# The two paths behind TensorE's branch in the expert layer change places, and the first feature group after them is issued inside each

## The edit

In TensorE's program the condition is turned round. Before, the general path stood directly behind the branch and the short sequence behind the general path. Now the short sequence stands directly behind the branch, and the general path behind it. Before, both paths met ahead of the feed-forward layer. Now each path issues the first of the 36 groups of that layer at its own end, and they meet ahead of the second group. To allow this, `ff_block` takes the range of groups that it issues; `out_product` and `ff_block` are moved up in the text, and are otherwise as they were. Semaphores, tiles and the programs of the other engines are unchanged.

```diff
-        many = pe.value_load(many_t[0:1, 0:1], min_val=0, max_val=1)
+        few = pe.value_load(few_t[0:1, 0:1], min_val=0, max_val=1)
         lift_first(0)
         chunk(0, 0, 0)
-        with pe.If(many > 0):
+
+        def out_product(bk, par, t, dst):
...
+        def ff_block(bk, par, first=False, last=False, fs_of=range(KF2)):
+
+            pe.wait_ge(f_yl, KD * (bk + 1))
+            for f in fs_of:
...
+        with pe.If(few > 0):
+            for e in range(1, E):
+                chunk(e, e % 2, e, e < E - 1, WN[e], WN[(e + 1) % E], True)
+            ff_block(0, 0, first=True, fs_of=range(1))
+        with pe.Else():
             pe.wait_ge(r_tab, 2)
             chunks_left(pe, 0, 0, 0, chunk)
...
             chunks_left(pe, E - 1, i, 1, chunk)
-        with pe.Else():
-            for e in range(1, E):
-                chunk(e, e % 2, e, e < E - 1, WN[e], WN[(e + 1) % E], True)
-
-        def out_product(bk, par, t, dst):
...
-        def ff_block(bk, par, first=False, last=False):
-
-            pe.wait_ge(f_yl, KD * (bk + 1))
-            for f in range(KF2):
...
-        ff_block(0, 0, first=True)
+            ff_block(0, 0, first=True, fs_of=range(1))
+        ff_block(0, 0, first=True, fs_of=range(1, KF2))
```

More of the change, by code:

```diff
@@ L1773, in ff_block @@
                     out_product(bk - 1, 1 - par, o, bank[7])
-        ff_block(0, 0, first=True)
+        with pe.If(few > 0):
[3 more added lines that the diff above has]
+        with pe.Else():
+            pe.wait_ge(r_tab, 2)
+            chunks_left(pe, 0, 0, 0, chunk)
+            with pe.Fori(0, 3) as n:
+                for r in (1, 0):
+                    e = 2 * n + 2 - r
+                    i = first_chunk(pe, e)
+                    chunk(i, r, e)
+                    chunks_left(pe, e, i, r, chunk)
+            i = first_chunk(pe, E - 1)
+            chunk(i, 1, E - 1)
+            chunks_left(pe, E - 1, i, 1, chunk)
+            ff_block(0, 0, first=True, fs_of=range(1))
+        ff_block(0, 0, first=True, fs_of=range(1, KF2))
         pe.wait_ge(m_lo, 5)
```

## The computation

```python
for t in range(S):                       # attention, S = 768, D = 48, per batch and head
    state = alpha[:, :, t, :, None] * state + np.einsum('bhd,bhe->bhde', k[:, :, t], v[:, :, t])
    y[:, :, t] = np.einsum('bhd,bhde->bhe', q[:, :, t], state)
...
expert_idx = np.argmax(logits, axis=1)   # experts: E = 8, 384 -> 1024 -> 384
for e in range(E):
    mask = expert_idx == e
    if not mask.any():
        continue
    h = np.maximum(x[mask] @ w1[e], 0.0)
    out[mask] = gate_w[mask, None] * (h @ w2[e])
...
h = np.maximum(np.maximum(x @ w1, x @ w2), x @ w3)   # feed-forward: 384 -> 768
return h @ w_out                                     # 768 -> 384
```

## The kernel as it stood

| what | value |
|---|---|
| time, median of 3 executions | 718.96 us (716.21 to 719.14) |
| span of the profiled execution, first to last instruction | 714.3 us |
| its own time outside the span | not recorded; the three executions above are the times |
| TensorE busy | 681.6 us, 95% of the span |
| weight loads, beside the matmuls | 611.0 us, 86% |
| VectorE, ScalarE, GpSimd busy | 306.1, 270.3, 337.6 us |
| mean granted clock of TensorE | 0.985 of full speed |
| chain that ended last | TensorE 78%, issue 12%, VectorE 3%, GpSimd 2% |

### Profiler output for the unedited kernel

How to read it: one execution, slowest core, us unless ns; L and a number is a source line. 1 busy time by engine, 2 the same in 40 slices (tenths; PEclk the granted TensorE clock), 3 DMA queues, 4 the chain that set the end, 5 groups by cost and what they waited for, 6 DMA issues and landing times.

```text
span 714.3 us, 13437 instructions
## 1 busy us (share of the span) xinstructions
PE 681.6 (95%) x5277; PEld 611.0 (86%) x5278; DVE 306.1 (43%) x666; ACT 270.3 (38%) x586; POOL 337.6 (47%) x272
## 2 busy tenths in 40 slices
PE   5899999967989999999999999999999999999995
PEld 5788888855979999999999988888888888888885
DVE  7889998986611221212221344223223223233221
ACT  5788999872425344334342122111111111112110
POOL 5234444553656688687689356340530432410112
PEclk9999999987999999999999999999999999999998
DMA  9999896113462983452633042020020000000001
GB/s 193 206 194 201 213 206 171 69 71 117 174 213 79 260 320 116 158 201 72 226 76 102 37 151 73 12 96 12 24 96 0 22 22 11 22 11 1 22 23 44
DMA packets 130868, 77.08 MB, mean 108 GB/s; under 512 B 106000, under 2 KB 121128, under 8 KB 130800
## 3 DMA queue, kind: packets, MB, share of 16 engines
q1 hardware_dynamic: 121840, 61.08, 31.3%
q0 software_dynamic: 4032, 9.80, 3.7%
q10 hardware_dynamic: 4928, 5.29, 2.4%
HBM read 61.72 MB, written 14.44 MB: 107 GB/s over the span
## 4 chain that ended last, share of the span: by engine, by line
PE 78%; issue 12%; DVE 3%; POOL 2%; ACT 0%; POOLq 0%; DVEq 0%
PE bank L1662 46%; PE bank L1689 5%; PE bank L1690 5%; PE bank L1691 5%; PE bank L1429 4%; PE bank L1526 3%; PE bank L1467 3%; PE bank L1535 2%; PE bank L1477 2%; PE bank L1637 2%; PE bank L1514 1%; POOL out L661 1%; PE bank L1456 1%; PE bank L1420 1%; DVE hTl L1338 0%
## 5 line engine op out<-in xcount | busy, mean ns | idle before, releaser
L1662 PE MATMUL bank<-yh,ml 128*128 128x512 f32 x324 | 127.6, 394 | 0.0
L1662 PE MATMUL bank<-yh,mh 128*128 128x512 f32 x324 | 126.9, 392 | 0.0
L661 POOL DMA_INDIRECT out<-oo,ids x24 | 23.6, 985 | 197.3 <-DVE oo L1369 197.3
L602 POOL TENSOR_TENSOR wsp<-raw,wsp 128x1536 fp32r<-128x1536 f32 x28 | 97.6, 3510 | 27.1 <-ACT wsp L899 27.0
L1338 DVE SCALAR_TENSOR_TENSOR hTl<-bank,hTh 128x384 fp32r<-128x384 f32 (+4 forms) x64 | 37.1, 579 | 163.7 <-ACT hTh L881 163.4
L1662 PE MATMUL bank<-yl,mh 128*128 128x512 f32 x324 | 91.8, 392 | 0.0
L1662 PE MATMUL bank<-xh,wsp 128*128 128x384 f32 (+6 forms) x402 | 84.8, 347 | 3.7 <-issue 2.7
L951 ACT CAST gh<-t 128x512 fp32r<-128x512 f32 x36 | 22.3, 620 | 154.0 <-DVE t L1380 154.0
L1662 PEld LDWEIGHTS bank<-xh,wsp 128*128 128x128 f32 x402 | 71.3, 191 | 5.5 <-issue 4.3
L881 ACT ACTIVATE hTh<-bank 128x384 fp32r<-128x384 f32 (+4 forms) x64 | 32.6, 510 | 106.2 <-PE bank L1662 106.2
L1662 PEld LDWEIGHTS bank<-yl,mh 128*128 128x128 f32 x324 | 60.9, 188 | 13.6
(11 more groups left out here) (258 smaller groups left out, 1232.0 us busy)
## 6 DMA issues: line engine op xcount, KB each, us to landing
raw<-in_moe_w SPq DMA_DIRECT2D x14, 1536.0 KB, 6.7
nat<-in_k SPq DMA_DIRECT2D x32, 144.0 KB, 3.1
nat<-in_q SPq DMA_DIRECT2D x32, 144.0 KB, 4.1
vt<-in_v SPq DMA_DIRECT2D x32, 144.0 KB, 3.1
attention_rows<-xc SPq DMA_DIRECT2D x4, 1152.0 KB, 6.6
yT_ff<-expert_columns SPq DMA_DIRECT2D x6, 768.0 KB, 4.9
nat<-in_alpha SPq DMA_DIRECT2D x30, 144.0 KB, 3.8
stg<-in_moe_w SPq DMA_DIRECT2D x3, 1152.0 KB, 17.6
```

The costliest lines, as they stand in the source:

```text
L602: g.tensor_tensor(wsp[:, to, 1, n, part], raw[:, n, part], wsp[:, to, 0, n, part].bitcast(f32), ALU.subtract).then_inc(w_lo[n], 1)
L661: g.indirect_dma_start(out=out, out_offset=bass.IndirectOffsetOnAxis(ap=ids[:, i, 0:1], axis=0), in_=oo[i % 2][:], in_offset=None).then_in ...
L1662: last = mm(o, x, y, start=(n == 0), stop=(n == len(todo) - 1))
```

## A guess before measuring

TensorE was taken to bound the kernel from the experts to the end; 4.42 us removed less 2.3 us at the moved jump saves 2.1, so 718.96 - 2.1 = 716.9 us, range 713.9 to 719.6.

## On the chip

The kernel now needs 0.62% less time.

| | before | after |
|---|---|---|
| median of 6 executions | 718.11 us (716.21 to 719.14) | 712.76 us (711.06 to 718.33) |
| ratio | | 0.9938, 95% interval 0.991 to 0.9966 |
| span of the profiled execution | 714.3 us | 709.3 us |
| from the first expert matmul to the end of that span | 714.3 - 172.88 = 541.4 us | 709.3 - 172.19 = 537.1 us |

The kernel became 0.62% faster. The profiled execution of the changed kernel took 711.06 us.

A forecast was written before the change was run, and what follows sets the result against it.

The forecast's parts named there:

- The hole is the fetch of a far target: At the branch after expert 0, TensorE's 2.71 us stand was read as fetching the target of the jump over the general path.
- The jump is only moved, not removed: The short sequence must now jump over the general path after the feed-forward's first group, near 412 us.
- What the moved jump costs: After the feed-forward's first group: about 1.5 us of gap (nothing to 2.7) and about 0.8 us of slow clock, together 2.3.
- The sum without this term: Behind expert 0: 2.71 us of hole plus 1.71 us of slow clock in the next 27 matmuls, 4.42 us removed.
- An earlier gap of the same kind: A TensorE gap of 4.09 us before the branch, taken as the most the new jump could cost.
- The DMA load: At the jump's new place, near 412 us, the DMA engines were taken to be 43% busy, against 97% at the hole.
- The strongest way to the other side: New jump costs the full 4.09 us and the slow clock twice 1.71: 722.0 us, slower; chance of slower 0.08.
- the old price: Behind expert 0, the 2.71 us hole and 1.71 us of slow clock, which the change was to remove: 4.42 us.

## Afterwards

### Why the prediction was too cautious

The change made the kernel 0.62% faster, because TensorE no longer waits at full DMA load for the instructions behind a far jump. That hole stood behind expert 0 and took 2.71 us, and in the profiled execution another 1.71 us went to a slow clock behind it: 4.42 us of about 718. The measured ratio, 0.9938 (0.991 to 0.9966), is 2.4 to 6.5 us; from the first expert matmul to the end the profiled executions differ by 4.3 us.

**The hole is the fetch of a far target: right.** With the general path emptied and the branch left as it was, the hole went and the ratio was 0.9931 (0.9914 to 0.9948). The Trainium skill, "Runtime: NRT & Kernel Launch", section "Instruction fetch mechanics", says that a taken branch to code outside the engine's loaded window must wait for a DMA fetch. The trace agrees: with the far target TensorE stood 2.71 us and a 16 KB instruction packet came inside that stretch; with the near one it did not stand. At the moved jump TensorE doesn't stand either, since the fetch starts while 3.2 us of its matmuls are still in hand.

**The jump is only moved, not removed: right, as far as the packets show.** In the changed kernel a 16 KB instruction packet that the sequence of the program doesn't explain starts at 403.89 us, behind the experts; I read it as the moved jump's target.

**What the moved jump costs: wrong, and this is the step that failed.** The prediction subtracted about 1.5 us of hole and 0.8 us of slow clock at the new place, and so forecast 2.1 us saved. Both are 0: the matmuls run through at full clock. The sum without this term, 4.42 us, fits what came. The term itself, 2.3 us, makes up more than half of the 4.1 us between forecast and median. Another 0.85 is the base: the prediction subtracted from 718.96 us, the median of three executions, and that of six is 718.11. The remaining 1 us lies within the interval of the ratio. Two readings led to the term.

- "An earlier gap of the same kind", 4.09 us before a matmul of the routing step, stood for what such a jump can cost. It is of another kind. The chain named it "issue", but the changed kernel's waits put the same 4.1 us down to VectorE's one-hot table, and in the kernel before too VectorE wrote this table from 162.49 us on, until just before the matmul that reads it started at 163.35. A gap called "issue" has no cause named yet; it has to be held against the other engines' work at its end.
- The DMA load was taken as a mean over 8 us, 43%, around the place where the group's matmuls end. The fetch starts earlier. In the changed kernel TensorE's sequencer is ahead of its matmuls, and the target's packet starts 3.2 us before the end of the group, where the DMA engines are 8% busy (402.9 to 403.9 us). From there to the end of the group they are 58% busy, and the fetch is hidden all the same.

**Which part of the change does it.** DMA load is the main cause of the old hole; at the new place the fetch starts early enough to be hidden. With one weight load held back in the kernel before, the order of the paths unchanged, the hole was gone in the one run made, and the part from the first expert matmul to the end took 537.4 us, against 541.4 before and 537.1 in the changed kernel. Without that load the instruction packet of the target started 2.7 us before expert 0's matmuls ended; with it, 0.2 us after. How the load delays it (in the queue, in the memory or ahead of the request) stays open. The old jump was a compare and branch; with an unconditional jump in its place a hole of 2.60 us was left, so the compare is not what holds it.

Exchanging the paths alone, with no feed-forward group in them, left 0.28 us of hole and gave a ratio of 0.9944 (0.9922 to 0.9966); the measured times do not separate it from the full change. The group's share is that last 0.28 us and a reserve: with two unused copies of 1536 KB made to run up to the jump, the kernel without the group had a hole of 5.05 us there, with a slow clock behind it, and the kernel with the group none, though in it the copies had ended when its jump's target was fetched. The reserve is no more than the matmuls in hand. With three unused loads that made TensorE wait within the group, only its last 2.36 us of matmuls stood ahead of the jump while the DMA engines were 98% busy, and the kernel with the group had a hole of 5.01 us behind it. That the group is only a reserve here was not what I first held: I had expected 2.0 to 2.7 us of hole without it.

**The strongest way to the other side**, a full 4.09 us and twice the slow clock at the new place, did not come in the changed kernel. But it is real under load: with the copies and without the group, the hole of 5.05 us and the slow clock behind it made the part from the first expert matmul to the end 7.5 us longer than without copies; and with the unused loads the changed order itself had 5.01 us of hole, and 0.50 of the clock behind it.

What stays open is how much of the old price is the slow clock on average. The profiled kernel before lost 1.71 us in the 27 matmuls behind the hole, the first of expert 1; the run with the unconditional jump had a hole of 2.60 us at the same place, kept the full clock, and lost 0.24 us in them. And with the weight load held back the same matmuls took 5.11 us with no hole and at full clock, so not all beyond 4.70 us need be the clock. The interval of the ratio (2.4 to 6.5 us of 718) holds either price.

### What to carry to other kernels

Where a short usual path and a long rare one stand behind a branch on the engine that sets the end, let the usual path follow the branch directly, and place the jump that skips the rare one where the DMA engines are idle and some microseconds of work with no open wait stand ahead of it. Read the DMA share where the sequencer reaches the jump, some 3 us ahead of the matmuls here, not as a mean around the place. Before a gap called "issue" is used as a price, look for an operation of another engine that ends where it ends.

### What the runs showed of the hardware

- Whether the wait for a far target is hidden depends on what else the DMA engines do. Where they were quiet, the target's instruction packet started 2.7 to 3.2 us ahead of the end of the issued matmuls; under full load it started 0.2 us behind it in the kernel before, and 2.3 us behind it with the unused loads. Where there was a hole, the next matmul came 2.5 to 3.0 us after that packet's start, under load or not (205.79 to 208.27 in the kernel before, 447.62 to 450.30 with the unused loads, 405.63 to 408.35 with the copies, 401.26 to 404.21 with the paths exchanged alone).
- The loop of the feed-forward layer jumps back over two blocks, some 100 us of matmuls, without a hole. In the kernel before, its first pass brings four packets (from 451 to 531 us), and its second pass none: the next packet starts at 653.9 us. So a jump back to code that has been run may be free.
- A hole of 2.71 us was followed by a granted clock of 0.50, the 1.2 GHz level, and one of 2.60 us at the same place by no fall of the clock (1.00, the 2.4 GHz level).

----------------

Send back exactly, with nothing added, the lines from the first line of the material above through the line holding "## The edit"; both ends are included.

# The two paths behind TensorE's branch in the expert layer change places, and the first feature group after them is issued inside each

## The edit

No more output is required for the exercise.